It's not hard to fathom the reasons for the acres of column inches it generated.
Everyone had one, for starters. And everyone likes to wallow in nostalgia every now and then too, which means plenty of clicks, plenty of 'likes' and shares and loads of wistful reminiscences in comment sections.
But whether that blanket coverage and passing interest from consumers will translate into sales is a very, very different matter.
It'll depend in part on how Nokia juggles competing expectations.
On one hand, it's got to keep the new edition true to its roots and retain the 3310's traditional strengths (cockroach-style capacity to endure anything you can throw at it, simple navigation, long battery life).
But on the other, it's surely going to have to find a way to incorporate a browser, email and a camera in order for anyone to consider buying one, even to use as a second, so-called 'beater' phone.
For instance, add a colour screen and more features and Nokia may compromise the battery life that many regard as the 3310's standout feature.
You also risk upsetting the hard-core fans who want the look and feel of the reissued phone to stay true to the original.
But even if Nokia does find a middle way, are people really prepared to take the giant step back in time that ownership of the remixed 3310 will entail?
I’m not sure they are. Not if my experience with tech time-travel is anything to go by.
This week, I picked up an ancient, but mint condition, 3310 from a refurb phone site. It was a very rude awakening, indeed. And it proved to me that where tech is concerned, nostalgia really is best left in the past.
Unlike mid-2000s Nokias (stand up the 7600 that looks like a game controller) that showcased wacky designs, the 3310’s candybar design is drab and utilitarian. No amount of retina-searingly colourful, swappable covers can change that.
The same goes for the black and white screen, which recalls spreadsheets and grinding pragmatism.
Going from my iPhone 7 to the 3310 feels like going from the technicolour abundance of ‘50s America to a grim Soviet satellite state.
Not having on-the-go email is perhaps something I can get used to. And maybe the same goes for having endless games and entertainment at my fingertips.

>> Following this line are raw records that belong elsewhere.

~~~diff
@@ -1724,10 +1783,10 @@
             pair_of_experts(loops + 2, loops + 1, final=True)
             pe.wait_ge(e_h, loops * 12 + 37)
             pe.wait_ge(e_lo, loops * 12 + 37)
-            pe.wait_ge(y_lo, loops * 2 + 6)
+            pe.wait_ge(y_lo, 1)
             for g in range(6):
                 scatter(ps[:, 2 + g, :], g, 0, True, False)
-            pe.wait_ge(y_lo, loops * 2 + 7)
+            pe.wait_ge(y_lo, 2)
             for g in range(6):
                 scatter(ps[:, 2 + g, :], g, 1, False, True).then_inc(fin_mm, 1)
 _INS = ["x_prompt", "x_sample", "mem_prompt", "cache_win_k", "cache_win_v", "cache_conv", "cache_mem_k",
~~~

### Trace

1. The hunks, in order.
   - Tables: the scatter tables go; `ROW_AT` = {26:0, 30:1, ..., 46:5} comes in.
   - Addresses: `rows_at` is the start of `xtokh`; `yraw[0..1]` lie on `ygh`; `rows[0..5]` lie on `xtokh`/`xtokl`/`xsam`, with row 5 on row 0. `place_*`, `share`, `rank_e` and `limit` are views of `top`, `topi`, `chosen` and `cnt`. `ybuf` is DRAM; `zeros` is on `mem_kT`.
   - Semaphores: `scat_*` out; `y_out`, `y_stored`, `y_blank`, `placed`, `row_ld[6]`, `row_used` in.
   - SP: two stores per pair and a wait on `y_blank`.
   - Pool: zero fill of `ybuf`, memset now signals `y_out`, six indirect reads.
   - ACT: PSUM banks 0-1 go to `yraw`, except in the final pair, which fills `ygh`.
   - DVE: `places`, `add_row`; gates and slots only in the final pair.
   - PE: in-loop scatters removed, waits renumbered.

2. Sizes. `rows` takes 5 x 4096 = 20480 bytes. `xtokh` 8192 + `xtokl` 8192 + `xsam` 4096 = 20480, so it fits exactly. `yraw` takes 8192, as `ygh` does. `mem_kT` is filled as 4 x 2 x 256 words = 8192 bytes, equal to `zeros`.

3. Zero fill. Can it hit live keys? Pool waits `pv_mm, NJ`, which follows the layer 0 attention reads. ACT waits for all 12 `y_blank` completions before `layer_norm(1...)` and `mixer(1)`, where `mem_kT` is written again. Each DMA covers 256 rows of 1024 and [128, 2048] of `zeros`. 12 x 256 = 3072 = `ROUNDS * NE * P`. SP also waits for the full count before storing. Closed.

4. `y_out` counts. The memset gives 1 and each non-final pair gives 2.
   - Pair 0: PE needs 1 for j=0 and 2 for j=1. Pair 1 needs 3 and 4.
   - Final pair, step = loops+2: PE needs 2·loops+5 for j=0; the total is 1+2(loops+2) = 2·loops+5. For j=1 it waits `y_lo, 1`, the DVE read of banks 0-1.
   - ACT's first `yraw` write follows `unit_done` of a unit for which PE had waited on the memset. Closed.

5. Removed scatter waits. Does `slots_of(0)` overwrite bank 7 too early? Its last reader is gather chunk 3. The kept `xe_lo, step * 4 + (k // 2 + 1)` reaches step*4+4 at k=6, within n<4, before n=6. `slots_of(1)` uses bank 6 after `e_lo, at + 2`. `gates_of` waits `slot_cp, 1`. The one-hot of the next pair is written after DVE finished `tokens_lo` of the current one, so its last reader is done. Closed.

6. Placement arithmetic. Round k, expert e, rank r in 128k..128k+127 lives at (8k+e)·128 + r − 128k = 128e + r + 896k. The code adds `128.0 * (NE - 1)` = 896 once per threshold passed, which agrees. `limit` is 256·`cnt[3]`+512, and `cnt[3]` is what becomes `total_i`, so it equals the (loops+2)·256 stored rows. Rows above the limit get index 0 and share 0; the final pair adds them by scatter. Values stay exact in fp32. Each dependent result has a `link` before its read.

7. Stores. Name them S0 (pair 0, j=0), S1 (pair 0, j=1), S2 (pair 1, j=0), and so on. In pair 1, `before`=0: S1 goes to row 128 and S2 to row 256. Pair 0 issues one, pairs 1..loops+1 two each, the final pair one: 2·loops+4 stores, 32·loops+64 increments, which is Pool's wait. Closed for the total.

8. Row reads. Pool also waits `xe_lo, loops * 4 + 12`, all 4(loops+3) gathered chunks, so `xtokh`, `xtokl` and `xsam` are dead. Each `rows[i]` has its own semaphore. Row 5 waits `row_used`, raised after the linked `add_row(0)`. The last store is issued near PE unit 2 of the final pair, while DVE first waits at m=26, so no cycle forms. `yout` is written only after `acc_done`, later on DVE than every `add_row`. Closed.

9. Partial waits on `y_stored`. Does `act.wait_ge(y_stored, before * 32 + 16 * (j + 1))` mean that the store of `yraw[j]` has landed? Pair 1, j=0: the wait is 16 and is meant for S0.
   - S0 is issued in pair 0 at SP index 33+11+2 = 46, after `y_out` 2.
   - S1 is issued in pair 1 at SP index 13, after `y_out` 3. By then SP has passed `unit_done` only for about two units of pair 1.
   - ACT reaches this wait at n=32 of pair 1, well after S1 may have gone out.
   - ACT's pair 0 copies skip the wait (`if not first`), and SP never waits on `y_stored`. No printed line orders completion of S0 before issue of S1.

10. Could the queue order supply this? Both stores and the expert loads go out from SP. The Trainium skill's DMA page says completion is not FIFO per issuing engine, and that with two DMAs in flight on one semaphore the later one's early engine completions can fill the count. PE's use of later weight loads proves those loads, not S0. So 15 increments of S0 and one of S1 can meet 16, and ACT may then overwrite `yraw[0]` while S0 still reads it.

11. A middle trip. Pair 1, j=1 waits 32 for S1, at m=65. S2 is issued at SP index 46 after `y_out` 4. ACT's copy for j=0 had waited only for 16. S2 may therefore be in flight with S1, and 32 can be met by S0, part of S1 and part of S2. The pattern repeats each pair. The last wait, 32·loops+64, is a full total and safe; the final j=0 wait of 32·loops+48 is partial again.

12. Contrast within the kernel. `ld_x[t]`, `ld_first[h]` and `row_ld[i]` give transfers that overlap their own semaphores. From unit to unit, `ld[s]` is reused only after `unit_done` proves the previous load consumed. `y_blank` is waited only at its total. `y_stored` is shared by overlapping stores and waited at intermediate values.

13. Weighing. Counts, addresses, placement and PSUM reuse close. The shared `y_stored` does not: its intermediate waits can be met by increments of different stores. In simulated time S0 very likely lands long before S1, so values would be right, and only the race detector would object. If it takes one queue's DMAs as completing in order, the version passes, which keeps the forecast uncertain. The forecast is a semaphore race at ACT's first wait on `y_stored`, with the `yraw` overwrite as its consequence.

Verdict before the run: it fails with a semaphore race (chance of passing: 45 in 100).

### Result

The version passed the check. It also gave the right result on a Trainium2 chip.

But here’s the thing: why should I? I don’t have to, after all. And it seems to me the only people who would want to are hair shirt-wearing puritans whose idea of a good time is thrashing themselves with birches to purge their sins.

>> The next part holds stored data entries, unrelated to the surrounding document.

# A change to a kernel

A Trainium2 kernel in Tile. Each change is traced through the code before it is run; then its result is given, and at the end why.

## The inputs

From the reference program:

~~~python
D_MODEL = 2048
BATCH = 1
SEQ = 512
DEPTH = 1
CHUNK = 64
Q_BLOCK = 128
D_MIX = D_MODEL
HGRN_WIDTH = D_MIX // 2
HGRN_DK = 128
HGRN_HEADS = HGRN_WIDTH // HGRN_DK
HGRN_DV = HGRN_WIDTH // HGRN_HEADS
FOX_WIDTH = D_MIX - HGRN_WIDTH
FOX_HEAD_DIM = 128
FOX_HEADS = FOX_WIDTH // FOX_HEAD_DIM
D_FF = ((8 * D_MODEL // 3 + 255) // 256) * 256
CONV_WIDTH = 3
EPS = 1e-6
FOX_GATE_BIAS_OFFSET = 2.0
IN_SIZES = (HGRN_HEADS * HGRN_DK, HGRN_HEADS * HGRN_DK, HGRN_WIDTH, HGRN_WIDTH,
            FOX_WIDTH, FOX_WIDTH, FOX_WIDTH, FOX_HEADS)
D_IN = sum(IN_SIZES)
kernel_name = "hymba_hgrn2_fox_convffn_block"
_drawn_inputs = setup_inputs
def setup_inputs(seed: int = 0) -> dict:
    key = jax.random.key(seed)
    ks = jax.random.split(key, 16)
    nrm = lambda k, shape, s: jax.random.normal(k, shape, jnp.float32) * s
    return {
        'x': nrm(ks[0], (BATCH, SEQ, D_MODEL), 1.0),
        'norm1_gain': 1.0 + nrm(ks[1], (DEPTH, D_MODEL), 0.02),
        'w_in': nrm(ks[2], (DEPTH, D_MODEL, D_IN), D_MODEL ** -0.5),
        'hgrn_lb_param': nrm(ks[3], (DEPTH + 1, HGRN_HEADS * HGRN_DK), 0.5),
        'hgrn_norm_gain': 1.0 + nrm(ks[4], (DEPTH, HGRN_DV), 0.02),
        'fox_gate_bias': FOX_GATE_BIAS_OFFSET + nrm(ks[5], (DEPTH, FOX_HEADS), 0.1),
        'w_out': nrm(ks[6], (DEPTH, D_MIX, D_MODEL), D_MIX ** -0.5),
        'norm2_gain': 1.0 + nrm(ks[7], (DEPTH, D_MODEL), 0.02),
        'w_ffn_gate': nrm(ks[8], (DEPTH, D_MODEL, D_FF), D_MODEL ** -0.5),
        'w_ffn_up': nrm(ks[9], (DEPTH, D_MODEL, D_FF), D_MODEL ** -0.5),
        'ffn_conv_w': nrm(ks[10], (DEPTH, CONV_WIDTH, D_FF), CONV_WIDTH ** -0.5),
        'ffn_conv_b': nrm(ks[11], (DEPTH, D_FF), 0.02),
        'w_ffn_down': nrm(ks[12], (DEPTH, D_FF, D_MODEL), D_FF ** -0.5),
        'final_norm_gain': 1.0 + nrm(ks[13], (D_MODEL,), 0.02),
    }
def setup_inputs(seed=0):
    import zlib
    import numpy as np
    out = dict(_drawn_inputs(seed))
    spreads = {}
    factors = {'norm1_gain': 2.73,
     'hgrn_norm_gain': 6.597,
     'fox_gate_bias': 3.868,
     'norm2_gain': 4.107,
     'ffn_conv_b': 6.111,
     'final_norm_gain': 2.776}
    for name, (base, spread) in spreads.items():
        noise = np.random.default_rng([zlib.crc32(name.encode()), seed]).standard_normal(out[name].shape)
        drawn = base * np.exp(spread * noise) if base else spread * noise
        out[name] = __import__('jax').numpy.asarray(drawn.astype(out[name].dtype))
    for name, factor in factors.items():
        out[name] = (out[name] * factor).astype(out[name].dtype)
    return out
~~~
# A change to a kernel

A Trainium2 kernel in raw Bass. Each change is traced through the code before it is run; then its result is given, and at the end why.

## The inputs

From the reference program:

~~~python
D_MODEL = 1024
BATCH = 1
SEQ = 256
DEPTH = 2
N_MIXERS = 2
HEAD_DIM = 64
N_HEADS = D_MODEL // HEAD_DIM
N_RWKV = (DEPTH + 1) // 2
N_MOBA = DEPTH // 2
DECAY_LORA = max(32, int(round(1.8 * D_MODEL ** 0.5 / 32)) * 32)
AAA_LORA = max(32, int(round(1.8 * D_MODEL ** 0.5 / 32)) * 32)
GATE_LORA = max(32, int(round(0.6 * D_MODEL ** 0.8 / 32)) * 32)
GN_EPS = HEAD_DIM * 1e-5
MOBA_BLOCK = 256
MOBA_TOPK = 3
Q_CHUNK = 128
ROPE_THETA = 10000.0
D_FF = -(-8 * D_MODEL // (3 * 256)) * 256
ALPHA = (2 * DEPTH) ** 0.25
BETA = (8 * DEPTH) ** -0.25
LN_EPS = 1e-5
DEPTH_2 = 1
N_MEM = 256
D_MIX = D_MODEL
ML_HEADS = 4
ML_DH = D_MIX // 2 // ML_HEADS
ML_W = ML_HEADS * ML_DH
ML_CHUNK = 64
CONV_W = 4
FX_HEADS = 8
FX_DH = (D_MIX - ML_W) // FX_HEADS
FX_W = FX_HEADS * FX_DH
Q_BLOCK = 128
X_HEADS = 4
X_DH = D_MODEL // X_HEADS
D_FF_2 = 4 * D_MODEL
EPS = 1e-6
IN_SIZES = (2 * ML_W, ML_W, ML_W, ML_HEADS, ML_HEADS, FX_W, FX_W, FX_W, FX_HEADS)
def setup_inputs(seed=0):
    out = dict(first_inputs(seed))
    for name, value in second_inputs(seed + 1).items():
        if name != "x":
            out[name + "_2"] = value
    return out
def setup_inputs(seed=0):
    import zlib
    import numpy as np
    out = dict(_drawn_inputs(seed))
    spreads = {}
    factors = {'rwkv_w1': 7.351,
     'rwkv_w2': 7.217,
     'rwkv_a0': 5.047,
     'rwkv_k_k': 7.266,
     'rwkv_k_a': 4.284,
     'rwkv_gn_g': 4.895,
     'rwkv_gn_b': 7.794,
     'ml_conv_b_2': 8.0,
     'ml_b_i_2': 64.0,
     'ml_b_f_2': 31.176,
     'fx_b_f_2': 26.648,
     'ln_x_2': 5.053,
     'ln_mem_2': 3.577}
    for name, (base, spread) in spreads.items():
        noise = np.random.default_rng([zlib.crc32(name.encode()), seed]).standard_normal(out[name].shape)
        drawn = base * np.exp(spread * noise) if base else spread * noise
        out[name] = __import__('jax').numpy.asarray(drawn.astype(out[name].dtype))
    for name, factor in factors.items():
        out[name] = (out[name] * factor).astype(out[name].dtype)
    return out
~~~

Then there’s the battery life. Sure, the Nokia 3310 is indefatigable. But that’s partly because its limited range of functions means I don’t have cause or the inclination to use it much.
Contrast that with modern smartphones which the average user checks a staggering 85 times every day.
Where I’ll concede the 3310 puts modern phones in the shade is in durability. But there are solutions available that make new handsets just as hard-wearing.
Think: Otterbox cases, the best of which will waterproof your phone too and boost battery life while it’s at it.
I can only see myself ever going back to a 3310 if we’re ever hit by an extinction-level event that took out 3G and 4G networks.
But until that doomy future arrives, my 3310 will be gathering dust next to my dull Neo Soul records, engineered jeans and Flat Eric puppet.